Likewise, you can click a different variant on the map to display it in this dialog.

The Navigation row at the top of the dialog shows the absolute position of the current variant and relative positions of its neighbors. Click the pagination buttons at the top of the bar to quickly move to the previous/next variant:

The Reference row rests directly below the Navigation row, and displays the reference sequence allele at the current position.

Note

The Reference row always shows the reference sequence, even if the coloring schema is set to Reference genotype or Two parents.

Display options

Click the Options button to expand the Options panel:

The top row of the Options panel controls the number of variants (i.e. SNPs or indels) that should be shown around the currently selected position. For example, you could opt to display 5 variants to either side, but only if they're no further than 800 bp away:

In this case, the currently selected variant is shown on the left side of the table, since the variants upstream of it are further than 800 bp away.

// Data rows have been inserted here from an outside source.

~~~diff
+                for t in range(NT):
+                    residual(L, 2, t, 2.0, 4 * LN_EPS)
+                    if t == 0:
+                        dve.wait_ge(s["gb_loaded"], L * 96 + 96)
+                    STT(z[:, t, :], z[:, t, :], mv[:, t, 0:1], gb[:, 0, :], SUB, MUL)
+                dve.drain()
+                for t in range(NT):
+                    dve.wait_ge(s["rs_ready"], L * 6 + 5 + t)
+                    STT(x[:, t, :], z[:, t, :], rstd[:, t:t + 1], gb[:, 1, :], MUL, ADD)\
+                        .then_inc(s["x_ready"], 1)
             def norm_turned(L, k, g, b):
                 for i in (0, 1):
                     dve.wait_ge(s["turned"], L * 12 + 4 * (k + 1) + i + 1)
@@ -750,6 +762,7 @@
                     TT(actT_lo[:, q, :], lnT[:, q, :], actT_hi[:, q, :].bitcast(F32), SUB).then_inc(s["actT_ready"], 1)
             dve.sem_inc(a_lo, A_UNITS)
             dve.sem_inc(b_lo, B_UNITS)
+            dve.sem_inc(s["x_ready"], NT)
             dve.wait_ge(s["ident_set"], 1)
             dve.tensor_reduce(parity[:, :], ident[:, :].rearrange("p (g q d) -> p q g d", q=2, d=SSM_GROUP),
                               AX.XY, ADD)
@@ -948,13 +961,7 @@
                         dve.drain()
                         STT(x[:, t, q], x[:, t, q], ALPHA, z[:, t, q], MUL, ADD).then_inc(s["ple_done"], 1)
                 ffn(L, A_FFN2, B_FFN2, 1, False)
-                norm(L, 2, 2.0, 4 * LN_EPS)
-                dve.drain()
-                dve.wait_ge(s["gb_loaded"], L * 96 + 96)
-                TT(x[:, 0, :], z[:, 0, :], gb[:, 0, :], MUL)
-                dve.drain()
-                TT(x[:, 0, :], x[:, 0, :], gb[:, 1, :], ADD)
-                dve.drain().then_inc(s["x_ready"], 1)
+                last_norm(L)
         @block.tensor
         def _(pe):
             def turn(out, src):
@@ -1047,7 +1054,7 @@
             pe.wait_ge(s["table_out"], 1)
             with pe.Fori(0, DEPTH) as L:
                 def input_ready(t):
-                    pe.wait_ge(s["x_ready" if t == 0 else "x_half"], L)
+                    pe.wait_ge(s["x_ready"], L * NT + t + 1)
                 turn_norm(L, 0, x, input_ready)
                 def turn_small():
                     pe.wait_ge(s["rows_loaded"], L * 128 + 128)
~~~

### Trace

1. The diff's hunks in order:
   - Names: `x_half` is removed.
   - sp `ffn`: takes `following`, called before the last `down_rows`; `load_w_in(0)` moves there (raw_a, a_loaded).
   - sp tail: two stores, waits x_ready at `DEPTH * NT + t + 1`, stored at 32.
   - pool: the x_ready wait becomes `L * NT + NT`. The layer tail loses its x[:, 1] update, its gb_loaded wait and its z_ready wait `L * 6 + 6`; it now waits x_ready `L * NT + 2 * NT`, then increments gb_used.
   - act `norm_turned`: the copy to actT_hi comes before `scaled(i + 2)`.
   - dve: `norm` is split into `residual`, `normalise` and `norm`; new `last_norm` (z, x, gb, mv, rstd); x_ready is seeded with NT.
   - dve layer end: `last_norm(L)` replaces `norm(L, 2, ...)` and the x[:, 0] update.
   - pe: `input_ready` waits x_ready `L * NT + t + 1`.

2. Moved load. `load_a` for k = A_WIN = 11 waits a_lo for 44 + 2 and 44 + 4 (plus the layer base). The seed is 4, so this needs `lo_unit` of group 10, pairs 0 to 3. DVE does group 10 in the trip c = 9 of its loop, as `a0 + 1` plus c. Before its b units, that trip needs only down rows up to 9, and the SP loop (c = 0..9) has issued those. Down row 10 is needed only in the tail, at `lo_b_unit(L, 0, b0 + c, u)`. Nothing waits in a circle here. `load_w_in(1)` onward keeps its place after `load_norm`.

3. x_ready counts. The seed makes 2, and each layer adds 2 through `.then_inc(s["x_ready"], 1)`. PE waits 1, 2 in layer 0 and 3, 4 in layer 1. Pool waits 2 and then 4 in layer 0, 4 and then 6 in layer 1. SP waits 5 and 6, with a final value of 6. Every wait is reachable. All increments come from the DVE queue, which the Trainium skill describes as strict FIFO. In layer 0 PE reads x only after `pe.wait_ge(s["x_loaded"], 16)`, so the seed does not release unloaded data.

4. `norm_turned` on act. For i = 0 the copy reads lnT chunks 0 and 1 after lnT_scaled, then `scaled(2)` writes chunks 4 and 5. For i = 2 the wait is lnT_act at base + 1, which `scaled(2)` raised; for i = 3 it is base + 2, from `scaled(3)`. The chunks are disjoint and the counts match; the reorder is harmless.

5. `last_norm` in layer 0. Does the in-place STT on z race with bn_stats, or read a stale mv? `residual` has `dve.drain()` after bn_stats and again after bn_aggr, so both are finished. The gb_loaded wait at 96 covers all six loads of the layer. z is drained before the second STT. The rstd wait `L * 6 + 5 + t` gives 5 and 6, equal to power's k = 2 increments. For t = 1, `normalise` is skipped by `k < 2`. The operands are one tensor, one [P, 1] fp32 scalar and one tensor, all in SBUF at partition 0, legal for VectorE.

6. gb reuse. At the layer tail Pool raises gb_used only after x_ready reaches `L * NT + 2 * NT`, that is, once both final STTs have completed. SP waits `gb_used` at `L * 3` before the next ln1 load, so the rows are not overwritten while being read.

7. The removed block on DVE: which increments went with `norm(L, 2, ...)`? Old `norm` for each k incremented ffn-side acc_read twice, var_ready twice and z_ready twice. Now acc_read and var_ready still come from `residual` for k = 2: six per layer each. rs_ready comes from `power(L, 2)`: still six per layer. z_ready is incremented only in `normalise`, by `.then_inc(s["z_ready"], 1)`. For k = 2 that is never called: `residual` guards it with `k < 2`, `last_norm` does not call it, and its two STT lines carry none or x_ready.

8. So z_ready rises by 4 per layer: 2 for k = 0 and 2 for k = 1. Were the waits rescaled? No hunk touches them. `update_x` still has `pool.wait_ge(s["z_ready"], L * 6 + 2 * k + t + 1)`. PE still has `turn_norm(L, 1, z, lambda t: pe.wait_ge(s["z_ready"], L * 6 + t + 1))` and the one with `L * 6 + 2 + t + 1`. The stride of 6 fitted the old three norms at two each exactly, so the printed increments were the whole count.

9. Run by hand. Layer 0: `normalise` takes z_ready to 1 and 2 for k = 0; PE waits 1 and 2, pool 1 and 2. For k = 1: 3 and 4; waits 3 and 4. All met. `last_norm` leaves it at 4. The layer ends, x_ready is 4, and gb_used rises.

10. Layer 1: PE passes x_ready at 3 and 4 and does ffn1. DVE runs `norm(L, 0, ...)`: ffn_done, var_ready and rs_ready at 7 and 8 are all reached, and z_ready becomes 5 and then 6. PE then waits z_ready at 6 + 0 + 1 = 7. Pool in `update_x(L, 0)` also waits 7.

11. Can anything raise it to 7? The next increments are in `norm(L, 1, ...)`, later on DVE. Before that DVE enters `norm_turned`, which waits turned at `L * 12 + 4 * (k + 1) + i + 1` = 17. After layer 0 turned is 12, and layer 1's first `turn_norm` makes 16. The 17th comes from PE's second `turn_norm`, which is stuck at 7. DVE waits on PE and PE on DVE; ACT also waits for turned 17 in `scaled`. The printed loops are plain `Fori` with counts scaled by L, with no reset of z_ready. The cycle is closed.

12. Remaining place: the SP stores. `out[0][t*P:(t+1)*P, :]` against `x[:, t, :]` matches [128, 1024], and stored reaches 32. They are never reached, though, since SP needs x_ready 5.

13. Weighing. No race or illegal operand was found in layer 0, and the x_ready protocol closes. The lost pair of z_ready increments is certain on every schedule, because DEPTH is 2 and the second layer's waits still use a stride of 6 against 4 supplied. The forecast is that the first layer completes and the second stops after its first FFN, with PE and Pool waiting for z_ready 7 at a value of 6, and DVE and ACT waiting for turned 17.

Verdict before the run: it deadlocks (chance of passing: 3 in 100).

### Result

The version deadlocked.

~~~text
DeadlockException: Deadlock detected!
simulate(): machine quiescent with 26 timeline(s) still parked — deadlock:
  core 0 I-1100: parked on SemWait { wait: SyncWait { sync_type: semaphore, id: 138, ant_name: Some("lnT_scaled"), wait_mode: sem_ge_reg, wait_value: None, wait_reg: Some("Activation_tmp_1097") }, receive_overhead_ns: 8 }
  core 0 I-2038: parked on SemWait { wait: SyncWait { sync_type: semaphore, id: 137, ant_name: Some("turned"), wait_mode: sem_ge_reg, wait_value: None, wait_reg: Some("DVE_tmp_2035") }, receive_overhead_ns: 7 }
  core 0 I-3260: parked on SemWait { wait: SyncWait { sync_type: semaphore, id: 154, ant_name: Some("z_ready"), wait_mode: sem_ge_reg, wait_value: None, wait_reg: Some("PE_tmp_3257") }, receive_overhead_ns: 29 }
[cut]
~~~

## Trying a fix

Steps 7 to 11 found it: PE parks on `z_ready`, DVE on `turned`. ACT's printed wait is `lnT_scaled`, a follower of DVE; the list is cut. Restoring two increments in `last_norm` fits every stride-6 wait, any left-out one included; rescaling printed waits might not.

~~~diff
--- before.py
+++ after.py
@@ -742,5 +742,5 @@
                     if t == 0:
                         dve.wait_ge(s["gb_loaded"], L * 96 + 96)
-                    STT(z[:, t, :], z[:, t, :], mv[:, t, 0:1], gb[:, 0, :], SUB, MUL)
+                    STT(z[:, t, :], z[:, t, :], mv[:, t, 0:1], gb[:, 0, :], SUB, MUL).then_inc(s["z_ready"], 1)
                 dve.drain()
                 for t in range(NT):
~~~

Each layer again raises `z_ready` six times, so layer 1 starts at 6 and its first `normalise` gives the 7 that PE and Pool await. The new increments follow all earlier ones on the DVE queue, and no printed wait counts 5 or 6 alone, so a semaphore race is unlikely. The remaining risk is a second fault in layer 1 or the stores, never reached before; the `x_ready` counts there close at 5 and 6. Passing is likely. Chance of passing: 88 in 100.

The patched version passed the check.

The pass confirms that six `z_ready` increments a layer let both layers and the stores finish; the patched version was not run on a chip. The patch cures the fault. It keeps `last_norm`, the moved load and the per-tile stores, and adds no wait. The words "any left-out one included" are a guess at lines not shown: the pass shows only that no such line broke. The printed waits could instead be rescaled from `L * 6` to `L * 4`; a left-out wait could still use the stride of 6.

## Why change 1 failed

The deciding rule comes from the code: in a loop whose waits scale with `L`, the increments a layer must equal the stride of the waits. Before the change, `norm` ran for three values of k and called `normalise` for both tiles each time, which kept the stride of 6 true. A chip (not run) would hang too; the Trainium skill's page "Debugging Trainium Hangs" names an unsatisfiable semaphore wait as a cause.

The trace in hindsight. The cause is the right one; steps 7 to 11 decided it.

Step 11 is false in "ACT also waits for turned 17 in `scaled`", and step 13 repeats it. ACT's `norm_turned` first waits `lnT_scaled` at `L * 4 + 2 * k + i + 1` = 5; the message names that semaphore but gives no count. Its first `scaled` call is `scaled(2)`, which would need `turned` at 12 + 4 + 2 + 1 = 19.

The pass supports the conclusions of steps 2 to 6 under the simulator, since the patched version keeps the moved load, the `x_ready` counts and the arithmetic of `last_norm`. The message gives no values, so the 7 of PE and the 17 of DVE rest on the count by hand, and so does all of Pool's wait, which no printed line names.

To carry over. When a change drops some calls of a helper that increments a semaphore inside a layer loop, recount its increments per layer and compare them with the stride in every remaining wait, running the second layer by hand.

The rest of the options in this panel are organized into several logical groups, as described below.

Options group: Show

  • Reference row: shows or hides the Reference row in the table header.
  • Navigation row: shows or hides the Navigation row in the table header.
  • Relative position: displays variant positions as offsets relative to the position of the currently selected variant. This is the default; uncheck this checkbox to display absolute coordinates for every variant.
  • Headers vertically: displays variant positions vertically. This can be useful when displaying absolute coordinates, to prevent them from overlapping:

Options group: Samples as / Tooltip

  • Samples as Rows/Columns: rotates the entire table 90 degrees, to display the variants vertically:

    This can be useful if the map is displayed vertically in the main view.
  • Group alleles: changes the way alleles are shown in the mouseover tooltip. If this option is checked, heterozygous indels are grouped by their reference; otherwise, they are all shown inline:
           
    You can use this option to reduce clutter when examining polyploid variants.

Options group: Highlight

These options control highlighting of specific kinds of variants. Click the color swatch next to each option to set your preferred highlight color. For example, you could choose to highlight indels in orange, and heterozygous variants in green; note that these highlight colors will overlap for indels that are also heterozygous:

Options group: Variants view

These options control the way variants are printed in the table.

  • IUPAC: By default, variants are printed using IUPAC codes. For example, a diploid heterozygous SNP whose alleles are C and T will be printed as "y".
  • Standard: displays every allele in detail (similarly to how it's listed in the VCF file). 
    • Show reference for every variant: If this option is checked, then every variant is prefixed by the reference allele. This is especially useful when viewing indels. For example, you could tell at a glance which nucleotides were deleted for this variant:
    • Show alleles vertically: Uncheck this option to print alleles on the same line, separated by a slash, similarly to how they are listed in the VCF file:
    • Auto collapse alleles: Check this option to show only the distinct alleles for heterozygous SNPs/indels; by default, every allele is shown.
             
      This option is useful for reducing clutter when viewing polyploid variants.
    • Show first allele at the bottom: Reverses the order in which alleles are displayed in the table.